Prompt physical differentials have strengthened significantly following the tighter sanctions on Russia. With less available oil cargos, freight costs have rallied, with the TD3C, the rate for a VLCC from the Middle East to China, rising by 50% w/w in the prompt. In line with this, Middle Eastern crude differentials surged as Chinese and Indian refiners sought alternative fuel supplies to substitute Russian medium sour crude. The increased competition for Middle Eastern crude oil has raised procurement costs for other Asian refiners, including those from Japan and South Korea. The Dubai crude physical premium (difference between the prompt physical Dubai price and M2 Dubai swap) rose significantly above $5/bbl on 17 Jan, up from just under $1/bbl a month ago. Intense buying of Dubai crude paper swaps has pressured the front-month Brent/Dubai below -$1/bbl as it nears all-time lows. Brent spreads rallied to a 15-month high; the steepening backwardation indicates expectations of a tight physical market, as both the Mar/Apr and Apr/May spreads are trading above $1/bbl. This has supported the Dated Brent market, and as Brent becomes increasingly discounted against Dubai, Atlantic Basin light sweet crude will be more attractive for Asian refiners and could further reinforce tightness and higher premiums in the North Sea.

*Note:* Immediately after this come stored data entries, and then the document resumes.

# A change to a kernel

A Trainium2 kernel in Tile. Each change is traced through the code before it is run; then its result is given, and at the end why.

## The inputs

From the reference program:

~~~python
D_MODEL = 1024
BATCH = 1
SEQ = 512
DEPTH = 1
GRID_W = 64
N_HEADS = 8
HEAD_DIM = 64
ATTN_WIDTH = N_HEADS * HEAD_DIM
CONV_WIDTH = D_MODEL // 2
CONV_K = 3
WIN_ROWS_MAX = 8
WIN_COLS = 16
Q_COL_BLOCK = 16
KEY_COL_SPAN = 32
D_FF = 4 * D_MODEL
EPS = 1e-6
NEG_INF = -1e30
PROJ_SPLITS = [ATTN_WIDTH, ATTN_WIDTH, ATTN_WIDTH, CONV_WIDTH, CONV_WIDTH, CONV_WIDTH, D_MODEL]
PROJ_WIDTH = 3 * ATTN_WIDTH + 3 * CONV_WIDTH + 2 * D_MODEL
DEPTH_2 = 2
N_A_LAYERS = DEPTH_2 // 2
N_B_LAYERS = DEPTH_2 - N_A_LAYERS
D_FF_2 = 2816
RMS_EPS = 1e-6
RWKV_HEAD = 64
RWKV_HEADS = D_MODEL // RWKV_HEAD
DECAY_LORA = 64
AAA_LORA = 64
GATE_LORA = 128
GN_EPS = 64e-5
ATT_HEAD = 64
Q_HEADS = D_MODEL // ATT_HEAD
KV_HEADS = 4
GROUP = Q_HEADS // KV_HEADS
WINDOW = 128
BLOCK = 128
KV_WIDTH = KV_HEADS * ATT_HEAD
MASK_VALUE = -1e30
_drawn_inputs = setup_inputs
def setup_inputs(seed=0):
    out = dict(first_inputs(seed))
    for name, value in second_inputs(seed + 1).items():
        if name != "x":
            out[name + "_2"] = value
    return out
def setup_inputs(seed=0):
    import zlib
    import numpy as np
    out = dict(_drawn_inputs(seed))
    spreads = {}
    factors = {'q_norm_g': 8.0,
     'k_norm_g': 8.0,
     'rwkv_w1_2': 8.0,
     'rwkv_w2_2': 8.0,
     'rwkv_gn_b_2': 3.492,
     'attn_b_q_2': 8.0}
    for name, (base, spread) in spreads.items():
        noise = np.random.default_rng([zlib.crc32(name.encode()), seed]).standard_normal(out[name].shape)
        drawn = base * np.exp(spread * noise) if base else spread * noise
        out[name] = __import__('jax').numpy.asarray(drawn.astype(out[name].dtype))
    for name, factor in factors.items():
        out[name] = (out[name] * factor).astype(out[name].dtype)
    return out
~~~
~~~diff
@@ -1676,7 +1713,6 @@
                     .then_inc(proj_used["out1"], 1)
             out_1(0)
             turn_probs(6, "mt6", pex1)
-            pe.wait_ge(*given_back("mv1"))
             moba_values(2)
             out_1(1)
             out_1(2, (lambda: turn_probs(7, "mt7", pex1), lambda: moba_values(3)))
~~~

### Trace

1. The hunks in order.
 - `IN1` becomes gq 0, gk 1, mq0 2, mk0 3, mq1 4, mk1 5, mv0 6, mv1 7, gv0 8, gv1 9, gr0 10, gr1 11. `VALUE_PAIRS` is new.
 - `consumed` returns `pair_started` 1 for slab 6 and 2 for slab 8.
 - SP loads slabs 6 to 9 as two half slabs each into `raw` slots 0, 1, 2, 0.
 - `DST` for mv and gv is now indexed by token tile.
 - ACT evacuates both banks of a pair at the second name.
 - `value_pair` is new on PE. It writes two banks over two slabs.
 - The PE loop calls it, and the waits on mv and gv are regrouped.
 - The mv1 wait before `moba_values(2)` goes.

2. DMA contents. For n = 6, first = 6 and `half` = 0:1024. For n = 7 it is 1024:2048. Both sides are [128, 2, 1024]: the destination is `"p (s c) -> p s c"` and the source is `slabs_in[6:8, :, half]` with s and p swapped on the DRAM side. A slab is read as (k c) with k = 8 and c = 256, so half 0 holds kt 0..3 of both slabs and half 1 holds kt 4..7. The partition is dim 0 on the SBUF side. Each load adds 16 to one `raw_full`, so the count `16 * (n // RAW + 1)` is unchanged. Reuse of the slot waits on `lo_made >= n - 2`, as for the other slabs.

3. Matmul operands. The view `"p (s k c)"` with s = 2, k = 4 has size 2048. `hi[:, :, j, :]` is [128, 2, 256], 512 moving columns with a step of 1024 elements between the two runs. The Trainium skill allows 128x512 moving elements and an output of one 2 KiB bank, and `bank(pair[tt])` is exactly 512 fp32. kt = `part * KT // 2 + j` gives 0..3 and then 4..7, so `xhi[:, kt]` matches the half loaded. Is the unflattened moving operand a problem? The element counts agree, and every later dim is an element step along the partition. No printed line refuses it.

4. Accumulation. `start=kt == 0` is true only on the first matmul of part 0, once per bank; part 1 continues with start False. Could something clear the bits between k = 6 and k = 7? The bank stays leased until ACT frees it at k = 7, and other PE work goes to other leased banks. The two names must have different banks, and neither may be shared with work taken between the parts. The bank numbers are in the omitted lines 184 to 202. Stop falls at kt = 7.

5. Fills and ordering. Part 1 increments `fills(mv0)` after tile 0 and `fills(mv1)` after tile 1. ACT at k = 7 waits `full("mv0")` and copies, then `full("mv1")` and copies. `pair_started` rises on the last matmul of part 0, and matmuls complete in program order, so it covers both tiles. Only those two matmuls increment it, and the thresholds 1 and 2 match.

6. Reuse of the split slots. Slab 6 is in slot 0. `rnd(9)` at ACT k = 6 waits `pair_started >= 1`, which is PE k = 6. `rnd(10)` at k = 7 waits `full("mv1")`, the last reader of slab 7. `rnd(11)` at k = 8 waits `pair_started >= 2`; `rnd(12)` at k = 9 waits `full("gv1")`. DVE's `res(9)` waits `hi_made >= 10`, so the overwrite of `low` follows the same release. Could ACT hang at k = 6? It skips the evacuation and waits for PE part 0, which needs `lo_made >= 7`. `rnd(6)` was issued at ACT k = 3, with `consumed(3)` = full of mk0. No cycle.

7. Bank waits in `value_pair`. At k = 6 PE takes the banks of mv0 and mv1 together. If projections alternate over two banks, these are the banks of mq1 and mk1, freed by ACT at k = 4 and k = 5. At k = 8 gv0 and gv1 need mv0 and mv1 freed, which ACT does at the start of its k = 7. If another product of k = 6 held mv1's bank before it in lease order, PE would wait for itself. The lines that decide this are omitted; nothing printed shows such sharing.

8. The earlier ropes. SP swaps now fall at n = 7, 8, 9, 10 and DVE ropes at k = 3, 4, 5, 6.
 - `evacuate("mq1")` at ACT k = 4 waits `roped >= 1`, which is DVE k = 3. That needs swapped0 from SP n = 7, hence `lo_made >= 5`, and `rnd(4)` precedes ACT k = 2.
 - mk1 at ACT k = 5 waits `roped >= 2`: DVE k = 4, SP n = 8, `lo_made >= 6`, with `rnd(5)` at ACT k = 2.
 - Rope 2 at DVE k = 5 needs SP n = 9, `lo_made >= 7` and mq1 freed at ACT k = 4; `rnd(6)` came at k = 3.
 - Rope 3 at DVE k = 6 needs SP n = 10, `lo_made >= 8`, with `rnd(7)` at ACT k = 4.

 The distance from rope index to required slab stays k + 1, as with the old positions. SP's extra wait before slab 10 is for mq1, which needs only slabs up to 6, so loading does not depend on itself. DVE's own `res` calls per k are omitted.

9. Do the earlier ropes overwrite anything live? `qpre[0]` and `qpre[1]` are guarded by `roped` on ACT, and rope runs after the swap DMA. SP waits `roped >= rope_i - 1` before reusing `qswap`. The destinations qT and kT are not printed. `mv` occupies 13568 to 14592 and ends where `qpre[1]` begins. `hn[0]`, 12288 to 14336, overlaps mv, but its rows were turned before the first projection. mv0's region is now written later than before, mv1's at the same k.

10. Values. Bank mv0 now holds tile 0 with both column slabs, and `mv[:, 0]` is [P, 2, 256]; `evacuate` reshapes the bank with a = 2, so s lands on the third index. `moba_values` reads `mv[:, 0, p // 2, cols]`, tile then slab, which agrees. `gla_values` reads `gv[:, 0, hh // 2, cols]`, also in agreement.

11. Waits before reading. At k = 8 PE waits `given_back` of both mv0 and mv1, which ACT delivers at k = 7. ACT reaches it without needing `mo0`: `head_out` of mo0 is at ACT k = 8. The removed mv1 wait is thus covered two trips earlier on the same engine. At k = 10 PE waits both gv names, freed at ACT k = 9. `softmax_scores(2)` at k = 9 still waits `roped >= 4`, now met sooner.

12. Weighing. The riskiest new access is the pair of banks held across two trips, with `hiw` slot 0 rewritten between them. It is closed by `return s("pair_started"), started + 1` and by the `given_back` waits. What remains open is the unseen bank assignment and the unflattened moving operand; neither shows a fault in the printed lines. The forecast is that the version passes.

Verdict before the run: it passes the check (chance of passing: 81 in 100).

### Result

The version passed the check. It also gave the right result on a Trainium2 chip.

Finally, the Israel-Hamas ceasefire was a significant development this week. Although this garnered no meaningful bearish reaction from the market, the upside to crude oil prices was likely capped. The Houthi rebels are expected to halt their Red Sea attacks if the ceasefire is properly implemented. This could result in the Suez Canal operating at full capacity again, leading to lower freight rates and helping offset the impact of Russian sanctions on shipping costs. However, the ceasefire remains highly fragile as Israeli strikes on Gaza continue and deep tensions persist, not only between Israel and the Axis of Resistance but also within Israel itself, where Netanyahu faces pressure from the far right. As such, the ceasefire could easily collapse, keeping the Middle East geopolitical risk premium a key driver of oil market dynamics.